For the settlements extend till they seem to have no end; Spreading silently, you can’t tell when or how; And a home-infested land stretches out on every hand, So there is no Up the Country for us now.
On the six-foot Mountain peak, up and down the dubious creek, Where the cockatoos alone should make a row, There the rooster tears his throat, to announce with homely note, That there is no Up the Country for us now.
Where the dingo should be seen, sounds the Army tambourine, While the hardest case surrenders with a vow; And the church-bell, going strong, makes us feel we’ve lived too long, Since there is no Up the Country for us now.

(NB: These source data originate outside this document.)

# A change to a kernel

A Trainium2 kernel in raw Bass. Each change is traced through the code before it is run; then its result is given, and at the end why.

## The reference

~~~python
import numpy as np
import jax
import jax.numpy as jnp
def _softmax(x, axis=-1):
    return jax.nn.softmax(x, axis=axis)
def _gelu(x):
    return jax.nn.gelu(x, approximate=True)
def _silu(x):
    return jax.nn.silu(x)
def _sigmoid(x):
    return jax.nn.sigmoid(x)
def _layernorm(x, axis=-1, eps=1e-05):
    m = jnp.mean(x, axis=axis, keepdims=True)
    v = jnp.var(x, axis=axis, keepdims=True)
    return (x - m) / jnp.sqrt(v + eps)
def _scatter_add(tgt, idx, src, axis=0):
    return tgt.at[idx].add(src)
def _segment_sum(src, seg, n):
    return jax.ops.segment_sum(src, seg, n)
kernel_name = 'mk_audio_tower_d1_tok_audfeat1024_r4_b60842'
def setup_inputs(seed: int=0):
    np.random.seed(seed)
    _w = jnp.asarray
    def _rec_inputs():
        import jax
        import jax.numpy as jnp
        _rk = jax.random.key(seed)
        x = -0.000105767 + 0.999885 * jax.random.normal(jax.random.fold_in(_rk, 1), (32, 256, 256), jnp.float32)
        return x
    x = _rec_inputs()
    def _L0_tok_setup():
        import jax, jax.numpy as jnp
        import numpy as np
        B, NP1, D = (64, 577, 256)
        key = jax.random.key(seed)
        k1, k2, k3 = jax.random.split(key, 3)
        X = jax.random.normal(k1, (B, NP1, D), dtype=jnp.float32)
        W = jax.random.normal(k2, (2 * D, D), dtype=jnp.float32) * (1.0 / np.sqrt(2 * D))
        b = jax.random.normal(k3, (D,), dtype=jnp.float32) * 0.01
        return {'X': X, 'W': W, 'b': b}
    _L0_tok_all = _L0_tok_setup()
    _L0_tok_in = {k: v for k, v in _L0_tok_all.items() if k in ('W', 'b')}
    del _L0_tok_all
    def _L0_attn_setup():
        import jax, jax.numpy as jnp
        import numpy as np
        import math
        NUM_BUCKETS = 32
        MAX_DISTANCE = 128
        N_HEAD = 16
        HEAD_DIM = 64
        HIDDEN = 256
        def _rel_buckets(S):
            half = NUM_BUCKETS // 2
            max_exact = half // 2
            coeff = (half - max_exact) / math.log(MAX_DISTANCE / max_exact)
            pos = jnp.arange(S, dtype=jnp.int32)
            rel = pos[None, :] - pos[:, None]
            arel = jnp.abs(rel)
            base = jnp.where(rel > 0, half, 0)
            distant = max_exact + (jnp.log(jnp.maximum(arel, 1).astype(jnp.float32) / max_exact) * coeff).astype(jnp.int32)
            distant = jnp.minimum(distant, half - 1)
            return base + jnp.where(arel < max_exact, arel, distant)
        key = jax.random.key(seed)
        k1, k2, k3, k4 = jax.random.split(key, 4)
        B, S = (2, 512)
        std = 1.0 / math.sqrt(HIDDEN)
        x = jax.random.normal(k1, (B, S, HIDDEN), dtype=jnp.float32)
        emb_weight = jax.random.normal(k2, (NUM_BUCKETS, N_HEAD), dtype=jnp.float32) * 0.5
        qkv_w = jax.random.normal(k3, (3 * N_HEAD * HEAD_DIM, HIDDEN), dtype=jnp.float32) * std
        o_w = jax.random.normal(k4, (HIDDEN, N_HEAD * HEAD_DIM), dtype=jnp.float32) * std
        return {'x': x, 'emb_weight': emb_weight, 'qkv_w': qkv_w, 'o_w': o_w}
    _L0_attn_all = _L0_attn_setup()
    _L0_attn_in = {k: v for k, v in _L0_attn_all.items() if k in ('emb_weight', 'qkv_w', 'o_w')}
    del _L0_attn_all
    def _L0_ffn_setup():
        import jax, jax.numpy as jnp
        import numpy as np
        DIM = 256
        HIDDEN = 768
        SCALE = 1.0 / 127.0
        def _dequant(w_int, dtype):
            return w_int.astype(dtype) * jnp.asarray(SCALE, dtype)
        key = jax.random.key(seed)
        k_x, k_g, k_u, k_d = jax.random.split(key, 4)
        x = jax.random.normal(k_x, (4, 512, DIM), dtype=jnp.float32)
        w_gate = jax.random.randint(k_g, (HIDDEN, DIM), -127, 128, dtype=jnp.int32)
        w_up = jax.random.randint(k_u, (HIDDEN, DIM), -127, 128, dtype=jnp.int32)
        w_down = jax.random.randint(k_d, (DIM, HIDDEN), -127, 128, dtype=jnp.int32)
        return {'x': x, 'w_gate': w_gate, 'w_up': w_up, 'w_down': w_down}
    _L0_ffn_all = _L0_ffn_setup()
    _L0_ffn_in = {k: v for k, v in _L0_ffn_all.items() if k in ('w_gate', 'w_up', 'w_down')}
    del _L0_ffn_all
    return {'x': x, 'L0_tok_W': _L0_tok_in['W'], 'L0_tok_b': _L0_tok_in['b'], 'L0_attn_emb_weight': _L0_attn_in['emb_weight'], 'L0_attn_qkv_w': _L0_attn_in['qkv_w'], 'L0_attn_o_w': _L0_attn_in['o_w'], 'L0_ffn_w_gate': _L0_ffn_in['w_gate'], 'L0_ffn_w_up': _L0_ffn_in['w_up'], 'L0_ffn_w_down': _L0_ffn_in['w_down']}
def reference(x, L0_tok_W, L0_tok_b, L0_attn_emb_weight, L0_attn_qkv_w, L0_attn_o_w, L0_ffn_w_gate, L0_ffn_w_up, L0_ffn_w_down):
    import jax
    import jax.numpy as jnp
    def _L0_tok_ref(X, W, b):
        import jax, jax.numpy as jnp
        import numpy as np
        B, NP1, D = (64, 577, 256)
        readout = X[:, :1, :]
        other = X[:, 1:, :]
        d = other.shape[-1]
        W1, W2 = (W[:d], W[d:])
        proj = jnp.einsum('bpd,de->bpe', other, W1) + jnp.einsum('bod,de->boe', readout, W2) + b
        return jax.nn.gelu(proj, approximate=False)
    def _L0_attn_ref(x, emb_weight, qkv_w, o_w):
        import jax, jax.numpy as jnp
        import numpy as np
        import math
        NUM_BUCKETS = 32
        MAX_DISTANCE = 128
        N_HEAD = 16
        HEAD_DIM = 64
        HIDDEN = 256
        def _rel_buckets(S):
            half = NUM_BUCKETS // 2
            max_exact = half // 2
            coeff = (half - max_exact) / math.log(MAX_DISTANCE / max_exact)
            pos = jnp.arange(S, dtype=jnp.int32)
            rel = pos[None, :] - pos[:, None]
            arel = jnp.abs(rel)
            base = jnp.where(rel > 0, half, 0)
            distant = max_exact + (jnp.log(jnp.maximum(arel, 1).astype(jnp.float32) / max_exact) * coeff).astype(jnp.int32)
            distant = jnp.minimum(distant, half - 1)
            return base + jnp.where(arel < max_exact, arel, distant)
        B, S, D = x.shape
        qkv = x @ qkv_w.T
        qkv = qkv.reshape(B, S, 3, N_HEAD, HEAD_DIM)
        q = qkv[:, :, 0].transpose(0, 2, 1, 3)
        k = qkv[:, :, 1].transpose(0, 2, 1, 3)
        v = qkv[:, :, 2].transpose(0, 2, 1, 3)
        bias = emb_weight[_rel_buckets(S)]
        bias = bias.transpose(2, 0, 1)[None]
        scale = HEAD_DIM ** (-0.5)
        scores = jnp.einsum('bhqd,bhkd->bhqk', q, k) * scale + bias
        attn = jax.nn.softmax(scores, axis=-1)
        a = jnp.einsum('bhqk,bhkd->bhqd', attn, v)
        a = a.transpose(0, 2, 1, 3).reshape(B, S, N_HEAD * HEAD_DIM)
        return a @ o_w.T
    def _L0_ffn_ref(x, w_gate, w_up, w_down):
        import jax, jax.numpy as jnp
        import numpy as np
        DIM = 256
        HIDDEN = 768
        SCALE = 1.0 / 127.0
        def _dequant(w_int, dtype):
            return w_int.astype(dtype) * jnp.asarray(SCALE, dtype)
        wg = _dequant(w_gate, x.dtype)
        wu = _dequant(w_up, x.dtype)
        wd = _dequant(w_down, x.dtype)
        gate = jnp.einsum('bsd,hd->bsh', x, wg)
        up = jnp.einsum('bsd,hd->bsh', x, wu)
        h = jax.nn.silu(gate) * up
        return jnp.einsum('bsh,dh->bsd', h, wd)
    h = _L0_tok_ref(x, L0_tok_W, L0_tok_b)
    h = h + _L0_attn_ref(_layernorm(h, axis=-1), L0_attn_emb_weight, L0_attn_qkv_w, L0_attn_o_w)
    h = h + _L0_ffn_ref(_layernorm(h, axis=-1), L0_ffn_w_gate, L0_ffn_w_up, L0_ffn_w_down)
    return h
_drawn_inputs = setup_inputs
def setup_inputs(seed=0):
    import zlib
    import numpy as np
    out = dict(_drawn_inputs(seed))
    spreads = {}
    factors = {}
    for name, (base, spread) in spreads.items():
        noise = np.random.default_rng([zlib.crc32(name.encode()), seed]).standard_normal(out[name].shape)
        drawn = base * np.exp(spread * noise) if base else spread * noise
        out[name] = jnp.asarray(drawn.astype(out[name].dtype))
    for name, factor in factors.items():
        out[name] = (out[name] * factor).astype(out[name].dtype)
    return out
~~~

And along the pine-ridge side, where the mallee-hen should hide, You will see some children driving home a cow; Whilst, ballooning on a line, female garniture gives sign, That there is no Up the Country for us now.
Here, in place of emu’s eggs, you will find surveyors’ pegs, And the culvert where there ought to be a slough; There, a mortise in the ground, shows the digger has been round, And has left no Up the Country for us now.
And across this fenced-in view, like our friend the well-sung Jew, Goes the swaggy, with a frown upon his brow, He is cabin’d, cribb’d, confin’d, for the thought is on his mind, That there is no Up the Country for him now.
And the boy that bolts from home has no decent place to roam, No region with adventure to endow, But his ardent spirit cools at the sight of farms and schools, Hence, there is no Up the Country for him now.
Such a settling, spreading curse must infallibly grow worse, Till the saltbush disappears before the plough, But the future, evil-fraught, is forgotten in the thought, That there is no Up the Country for us now.
We must do a steady shift, and devote our minds to thrift, Till we reach at length the standard of the Chow, For we’re crumpled side by side in a world no longer wide, And there is no Up the Country for us now.
Better we were cold and still, with our famous Jim and Bill, Beneath the interdicted wattle-bough, For the angels made our date five-and-twenty years too late, And there is no Up the Country for us now.